Owens’s team shares second place in the competition – sponsored by GBIF, a database of more than 1 billion biological records – with two others and will receive about $5,600. The annual challenge is named for one of the GBIF’s founders, a Danish entomologist and pioneering data specialist, and seeks to reward innovative approaches to improving open-source data management.
Other occCite team members are Robert Guralnick, Florida Museum curator of informatics, museum postdoctoral researcher Vijay Barve, Cory Merow of the University of Connecticut and Brian Maitner of the University of Arizona.
The idea for occCite came to Owens after an arduous week-long process of creating tables and collecting citations for a paper on mapping butterfly diversity.
“I was using data from 37 papers, four community science websites, three natural history museums, four aggregator databases like GBIF, a colleague’s personal collection and Flickr,” she said.
To streamline this process, she designed occCite to pull information on when and where a particular organism was spotted, also known as species occurrence data, from a variety of online databases.
Biologists use this information to understand where a species has lived in the past, where it is found now and where it might head in the future. These data are also crucial for wildlife management officials and conservation agencies interested in tracking and managing invasive species or anticipating how endangered populations might be impacted by factors such as climate change.
Using occCite, a scientist investigating changes over time in the geographical distribution of the tegu, an invasive South American lizard, can download all known tegu records from hundreds of museums and community scientists.
“With those data come not just where they were found and when, but also tables of how many records came from each source and preformatted citations for those data with only one or two more lines of code,” Owens said.
Owens and her team are hopeful occCite will be a valuable tool as researchers sift through ever-growing quantities of online data and help preserve data integrity.

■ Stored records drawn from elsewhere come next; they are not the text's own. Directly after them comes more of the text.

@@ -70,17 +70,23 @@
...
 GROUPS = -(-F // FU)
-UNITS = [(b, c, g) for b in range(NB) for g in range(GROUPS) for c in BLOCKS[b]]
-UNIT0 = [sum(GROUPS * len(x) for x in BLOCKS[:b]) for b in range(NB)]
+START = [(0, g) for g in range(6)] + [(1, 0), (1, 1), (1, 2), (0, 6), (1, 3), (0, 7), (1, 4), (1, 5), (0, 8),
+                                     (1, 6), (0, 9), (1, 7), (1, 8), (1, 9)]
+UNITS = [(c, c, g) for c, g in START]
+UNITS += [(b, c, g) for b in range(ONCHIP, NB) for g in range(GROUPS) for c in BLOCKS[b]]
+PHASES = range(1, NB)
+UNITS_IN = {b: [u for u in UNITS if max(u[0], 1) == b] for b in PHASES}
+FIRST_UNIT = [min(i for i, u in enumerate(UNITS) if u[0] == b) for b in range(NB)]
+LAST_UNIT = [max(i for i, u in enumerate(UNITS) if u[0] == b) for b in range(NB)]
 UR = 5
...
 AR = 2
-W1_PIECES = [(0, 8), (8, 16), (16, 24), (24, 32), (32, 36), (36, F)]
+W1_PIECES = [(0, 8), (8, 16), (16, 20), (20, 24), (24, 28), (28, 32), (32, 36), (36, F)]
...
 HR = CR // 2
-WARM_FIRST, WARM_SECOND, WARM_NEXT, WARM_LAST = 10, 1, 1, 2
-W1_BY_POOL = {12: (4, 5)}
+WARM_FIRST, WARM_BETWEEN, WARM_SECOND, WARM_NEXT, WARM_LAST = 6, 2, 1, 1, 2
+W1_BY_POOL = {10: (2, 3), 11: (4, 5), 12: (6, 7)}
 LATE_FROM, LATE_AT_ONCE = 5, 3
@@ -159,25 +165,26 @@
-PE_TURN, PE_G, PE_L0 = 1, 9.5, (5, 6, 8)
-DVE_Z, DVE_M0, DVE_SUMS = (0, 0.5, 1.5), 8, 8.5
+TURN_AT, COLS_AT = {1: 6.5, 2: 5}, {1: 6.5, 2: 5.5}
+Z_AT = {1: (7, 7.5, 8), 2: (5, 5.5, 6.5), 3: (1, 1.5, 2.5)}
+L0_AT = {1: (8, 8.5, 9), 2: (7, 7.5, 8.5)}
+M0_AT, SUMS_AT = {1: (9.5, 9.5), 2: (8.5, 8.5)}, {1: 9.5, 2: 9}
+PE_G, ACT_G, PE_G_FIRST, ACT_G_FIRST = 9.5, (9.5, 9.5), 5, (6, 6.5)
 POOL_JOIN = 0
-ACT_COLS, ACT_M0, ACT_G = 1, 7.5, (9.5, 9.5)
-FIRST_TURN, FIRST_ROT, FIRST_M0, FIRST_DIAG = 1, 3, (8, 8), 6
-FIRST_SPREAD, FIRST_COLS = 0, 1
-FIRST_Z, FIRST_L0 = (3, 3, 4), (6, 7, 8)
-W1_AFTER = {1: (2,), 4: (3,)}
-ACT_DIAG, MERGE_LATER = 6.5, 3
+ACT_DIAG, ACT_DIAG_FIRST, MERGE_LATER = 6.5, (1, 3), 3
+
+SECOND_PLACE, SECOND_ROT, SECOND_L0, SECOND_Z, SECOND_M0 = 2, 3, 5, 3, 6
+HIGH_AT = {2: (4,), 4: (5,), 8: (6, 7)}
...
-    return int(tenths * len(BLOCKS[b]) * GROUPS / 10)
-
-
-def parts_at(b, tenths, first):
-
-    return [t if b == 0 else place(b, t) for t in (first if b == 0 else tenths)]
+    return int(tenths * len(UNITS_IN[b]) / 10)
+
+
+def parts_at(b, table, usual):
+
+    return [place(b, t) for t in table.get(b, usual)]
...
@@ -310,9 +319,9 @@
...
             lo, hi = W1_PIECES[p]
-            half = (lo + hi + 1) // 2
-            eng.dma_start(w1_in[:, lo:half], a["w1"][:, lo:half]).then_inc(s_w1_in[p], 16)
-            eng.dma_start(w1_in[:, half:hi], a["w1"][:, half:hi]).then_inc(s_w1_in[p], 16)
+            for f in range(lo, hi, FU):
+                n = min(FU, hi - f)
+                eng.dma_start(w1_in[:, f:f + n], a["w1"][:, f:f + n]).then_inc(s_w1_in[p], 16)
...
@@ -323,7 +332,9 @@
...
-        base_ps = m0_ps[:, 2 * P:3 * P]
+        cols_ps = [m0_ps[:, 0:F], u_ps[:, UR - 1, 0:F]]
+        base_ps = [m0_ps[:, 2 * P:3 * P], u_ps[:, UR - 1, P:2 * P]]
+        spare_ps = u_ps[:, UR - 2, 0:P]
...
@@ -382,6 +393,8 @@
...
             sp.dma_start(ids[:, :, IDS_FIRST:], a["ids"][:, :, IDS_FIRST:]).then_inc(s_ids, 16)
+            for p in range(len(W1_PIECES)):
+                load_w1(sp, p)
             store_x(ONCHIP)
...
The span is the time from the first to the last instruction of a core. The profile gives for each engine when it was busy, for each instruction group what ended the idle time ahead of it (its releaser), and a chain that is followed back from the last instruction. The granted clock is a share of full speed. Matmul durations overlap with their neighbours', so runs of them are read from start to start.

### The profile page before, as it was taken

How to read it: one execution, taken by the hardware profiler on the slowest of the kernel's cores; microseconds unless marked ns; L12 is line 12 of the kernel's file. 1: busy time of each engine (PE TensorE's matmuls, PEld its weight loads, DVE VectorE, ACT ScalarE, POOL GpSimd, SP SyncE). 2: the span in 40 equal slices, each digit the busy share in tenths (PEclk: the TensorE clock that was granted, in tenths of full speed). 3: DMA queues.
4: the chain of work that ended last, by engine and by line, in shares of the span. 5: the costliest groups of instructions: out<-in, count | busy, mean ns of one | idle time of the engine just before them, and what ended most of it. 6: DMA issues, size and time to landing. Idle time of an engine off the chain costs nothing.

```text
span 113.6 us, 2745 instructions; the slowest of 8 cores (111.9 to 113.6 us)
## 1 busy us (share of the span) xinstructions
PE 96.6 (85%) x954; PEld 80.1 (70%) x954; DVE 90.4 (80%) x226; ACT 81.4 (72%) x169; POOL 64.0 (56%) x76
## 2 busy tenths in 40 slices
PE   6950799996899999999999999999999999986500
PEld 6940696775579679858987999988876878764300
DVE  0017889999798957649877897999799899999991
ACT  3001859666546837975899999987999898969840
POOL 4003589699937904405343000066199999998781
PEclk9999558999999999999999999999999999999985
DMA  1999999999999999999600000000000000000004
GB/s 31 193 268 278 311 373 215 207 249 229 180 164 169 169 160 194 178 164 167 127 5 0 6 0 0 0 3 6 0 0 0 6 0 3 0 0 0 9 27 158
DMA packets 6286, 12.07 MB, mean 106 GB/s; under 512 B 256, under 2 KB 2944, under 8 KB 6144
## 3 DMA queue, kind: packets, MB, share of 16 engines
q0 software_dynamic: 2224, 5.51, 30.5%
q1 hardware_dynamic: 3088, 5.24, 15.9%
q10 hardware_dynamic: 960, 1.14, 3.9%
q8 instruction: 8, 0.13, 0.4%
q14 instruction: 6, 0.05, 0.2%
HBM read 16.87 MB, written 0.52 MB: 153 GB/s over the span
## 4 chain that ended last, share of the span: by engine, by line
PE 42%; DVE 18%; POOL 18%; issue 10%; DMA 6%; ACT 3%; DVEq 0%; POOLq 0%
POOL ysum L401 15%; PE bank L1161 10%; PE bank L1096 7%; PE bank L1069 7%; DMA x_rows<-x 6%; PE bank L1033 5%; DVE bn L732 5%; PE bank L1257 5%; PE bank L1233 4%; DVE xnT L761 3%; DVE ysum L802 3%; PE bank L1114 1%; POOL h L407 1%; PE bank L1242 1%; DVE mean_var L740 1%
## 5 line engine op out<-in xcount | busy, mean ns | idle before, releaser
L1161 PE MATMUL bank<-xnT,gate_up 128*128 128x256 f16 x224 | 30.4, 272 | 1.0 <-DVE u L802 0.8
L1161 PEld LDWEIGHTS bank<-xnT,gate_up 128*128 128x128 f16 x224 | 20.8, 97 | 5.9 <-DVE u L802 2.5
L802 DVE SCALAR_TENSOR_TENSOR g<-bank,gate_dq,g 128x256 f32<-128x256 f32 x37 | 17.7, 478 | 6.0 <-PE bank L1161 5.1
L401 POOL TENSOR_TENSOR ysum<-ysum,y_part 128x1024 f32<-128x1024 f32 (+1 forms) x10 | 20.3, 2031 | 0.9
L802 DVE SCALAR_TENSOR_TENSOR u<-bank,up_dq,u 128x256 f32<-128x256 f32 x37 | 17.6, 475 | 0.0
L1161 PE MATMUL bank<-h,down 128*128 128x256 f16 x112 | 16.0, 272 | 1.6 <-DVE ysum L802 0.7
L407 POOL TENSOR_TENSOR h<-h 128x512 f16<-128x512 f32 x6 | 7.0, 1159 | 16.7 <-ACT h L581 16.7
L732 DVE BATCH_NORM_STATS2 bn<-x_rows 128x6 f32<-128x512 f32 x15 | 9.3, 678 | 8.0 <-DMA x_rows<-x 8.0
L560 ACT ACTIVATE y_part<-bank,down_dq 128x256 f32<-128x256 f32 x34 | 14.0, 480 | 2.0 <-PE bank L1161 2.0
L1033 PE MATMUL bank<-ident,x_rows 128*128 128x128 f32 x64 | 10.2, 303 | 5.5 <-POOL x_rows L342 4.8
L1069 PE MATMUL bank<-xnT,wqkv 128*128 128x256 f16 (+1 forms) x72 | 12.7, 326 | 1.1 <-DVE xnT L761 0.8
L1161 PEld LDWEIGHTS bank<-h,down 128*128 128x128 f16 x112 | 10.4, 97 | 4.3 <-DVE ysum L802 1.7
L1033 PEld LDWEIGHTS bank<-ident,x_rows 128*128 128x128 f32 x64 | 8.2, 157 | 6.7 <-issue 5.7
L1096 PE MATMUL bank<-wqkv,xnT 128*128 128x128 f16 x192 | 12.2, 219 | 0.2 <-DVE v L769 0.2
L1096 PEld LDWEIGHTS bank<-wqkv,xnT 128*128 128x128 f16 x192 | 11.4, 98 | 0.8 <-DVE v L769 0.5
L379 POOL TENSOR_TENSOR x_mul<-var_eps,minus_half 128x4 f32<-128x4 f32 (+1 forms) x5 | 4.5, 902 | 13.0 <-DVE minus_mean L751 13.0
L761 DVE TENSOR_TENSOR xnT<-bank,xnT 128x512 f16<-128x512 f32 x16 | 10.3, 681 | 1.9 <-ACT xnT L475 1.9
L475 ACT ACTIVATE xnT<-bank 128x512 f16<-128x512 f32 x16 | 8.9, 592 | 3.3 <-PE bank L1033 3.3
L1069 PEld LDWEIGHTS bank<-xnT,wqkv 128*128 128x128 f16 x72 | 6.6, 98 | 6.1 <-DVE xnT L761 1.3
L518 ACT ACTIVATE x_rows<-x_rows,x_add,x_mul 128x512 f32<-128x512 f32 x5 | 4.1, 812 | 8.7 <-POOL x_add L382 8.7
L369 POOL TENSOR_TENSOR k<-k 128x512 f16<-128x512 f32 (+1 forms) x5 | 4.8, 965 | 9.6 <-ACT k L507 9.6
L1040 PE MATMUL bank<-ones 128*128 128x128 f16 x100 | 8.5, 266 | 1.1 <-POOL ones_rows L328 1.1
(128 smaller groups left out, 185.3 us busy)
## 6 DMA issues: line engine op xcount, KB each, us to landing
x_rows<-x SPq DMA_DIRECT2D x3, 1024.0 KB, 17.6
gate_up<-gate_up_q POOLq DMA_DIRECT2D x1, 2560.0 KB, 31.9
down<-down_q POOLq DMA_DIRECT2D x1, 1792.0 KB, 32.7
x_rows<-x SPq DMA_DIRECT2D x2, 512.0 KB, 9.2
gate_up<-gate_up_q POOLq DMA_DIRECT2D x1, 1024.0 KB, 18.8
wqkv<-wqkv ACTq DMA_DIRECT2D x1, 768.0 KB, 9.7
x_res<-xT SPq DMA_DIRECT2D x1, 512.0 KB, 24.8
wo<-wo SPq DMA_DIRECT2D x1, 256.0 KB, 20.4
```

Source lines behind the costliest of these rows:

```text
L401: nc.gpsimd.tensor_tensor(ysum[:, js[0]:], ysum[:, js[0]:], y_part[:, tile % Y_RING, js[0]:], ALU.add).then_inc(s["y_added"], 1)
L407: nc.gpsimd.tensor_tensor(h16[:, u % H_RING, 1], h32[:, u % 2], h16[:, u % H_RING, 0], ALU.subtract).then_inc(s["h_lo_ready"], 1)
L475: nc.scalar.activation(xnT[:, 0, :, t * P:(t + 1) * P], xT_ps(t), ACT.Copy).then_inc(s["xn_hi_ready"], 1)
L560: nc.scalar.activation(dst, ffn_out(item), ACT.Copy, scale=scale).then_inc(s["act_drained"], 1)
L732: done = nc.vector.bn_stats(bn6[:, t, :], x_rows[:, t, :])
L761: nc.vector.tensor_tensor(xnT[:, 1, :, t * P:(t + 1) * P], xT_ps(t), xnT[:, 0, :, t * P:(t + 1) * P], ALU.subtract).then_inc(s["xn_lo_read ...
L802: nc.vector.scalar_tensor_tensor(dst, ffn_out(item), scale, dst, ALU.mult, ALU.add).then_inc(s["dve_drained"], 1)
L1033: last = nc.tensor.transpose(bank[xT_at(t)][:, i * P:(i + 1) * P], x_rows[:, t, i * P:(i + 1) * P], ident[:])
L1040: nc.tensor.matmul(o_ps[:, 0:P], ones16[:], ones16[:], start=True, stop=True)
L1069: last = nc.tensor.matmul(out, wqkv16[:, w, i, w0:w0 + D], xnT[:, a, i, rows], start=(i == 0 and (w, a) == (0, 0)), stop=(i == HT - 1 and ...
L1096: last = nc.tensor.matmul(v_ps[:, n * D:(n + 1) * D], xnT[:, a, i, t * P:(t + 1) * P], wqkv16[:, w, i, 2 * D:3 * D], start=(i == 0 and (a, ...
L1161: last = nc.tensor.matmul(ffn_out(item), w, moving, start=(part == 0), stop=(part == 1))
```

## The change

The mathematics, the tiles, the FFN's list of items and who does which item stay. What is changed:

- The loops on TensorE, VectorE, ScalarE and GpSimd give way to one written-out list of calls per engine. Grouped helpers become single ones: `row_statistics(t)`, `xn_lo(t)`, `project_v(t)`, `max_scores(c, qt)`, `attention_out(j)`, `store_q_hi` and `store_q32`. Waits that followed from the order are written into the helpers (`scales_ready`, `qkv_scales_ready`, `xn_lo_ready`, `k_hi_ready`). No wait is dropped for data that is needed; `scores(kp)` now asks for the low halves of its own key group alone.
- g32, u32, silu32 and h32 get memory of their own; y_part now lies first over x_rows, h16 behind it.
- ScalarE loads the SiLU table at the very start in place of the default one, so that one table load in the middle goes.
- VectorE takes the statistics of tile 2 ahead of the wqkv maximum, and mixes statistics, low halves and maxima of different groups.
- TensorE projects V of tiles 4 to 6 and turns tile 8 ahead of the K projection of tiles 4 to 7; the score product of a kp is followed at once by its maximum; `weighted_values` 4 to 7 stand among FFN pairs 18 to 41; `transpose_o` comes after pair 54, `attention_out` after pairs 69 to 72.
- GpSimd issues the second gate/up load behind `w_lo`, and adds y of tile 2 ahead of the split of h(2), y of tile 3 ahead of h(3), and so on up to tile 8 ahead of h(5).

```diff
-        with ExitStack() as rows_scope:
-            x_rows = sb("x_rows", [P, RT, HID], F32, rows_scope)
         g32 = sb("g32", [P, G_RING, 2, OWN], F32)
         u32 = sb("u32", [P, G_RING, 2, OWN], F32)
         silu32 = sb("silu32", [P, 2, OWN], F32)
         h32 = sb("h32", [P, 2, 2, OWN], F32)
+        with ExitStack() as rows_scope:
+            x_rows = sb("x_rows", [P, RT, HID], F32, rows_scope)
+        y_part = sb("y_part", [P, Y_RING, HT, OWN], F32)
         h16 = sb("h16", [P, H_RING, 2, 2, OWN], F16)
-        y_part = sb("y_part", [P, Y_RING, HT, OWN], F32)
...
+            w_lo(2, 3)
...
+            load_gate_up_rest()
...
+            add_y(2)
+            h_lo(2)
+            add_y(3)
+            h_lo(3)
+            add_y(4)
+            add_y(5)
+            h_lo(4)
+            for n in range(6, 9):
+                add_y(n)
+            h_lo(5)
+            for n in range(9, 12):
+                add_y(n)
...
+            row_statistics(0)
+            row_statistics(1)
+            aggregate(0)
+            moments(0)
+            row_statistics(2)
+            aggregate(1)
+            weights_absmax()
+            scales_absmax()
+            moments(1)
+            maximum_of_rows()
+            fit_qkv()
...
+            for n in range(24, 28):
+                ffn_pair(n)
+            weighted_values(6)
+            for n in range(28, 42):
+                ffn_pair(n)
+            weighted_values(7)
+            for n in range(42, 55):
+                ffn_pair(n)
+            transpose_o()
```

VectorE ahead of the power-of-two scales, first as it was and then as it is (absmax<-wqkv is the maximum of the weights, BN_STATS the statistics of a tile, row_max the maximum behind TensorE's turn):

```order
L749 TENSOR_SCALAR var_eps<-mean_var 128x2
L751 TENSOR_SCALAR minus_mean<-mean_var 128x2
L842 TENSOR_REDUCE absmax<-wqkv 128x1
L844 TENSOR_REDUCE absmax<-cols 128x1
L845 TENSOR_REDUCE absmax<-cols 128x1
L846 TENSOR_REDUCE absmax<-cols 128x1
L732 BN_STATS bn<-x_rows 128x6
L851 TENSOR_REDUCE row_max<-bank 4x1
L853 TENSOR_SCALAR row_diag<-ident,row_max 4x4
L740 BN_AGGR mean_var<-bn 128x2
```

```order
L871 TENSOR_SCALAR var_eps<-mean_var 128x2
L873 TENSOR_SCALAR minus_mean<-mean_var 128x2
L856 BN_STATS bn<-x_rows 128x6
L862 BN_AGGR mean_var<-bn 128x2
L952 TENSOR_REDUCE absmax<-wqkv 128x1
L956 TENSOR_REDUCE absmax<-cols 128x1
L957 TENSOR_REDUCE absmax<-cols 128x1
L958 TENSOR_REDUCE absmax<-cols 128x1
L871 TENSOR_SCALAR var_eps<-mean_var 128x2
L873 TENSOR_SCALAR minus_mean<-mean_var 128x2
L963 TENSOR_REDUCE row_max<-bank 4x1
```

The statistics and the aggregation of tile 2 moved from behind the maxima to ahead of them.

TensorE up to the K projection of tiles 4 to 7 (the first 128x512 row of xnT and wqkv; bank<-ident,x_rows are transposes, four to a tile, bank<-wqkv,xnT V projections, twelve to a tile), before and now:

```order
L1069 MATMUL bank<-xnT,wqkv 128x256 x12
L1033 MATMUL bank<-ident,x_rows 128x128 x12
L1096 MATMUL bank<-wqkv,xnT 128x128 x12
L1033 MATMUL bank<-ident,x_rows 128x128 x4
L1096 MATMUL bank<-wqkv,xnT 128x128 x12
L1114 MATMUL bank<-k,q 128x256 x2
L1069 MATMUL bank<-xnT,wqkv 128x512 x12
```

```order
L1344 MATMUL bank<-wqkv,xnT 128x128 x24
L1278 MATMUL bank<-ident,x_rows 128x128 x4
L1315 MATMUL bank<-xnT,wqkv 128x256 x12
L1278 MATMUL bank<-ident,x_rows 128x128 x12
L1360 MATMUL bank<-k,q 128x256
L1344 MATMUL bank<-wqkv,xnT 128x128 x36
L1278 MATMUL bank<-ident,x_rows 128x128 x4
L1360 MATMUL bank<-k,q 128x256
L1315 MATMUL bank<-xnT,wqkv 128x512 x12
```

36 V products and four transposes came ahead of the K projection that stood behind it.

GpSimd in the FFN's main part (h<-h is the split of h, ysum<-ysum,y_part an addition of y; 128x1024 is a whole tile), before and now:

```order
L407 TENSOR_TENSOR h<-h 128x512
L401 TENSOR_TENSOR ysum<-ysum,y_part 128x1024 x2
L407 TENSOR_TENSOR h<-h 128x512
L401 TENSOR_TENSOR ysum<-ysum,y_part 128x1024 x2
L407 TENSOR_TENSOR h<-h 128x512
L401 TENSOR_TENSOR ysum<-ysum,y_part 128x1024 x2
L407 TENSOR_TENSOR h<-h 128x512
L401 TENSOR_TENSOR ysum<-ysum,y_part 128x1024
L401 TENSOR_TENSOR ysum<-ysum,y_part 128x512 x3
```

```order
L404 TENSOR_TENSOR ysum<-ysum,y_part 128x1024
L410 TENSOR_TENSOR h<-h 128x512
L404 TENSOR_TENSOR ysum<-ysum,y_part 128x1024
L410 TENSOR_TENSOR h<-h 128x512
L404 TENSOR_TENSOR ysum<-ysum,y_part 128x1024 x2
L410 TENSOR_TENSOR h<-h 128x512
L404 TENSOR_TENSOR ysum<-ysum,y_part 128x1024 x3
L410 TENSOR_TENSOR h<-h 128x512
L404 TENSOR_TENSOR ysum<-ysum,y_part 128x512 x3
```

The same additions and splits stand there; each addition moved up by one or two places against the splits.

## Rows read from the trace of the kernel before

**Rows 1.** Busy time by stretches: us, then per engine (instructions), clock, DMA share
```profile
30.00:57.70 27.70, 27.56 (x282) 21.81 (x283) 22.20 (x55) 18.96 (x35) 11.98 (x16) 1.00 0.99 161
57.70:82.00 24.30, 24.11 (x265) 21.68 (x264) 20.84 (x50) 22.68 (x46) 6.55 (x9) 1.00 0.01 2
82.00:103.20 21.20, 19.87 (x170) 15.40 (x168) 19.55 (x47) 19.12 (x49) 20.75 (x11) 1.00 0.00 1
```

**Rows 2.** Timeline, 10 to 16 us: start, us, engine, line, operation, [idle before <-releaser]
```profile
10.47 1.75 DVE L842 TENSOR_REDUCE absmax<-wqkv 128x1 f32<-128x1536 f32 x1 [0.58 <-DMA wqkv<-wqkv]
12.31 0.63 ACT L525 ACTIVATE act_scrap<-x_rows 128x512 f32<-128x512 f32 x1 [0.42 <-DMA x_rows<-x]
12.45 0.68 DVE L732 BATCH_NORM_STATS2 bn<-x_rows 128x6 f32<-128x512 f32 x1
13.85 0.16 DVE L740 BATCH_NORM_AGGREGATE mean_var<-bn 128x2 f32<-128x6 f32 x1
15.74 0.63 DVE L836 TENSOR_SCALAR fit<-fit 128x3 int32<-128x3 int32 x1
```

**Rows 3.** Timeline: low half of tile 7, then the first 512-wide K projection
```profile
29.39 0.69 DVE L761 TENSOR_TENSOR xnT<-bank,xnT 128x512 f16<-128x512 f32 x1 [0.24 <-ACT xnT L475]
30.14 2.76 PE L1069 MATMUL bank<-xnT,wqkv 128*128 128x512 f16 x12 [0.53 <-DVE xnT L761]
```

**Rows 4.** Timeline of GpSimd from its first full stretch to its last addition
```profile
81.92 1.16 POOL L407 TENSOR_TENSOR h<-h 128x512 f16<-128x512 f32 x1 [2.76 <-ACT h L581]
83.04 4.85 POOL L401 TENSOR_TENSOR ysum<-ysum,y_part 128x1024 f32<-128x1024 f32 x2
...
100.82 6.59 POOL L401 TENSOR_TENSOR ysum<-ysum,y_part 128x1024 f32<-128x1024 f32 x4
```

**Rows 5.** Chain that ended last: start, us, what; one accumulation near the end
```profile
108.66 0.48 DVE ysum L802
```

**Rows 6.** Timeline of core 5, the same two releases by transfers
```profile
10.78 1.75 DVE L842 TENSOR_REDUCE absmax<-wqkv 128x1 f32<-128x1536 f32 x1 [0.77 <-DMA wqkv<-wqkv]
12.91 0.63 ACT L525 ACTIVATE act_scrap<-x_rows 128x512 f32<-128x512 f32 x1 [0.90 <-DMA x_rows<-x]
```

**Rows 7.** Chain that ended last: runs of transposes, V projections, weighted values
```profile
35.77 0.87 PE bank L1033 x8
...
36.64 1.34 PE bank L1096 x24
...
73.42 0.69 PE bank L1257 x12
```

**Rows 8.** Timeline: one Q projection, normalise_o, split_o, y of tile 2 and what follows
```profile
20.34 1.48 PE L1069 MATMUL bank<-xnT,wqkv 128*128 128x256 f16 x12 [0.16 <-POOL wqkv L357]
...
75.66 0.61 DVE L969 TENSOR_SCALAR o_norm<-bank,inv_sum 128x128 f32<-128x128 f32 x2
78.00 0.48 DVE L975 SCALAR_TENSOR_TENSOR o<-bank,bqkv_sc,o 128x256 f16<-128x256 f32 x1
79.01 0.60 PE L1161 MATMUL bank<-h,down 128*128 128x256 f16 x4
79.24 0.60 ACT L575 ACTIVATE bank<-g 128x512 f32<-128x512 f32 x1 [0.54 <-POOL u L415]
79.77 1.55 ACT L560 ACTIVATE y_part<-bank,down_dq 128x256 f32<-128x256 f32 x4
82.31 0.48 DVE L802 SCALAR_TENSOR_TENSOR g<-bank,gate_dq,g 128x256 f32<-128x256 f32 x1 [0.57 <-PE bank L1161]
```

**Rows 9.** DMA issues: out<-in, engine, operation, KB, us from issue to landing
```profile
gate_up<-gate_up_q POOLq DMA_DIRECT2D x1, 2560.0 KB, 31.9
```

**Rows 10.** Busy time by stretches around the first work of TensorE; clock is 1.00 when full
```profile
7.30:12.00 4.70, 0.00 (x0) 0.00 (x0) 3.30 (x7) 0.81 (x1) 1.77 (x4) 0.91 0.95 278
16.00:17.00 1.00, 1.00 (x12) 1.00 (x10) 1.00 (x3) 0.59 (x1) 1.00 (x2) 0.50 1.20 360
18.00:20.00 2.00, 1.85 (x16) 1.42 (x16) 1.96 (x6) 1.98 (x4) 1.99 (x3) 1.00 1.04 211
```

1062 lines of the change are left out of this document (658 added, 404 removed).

“We’ve worked really hard on this and want these tools to reach the scientific community,” Owens said. “I hope this is another step forward to clearer, more repeatable biodiversity science that provides proper credit to the hardworking museum professionals behind the mountains of data now available online.”
Funding for the project came from the University of Florida Biodiversity Institute, the UF Informatics Institute, the University of Copenhagen GLOBE Institute’s Center for Macroecology, Evolution and Climate and the National Science Foundation.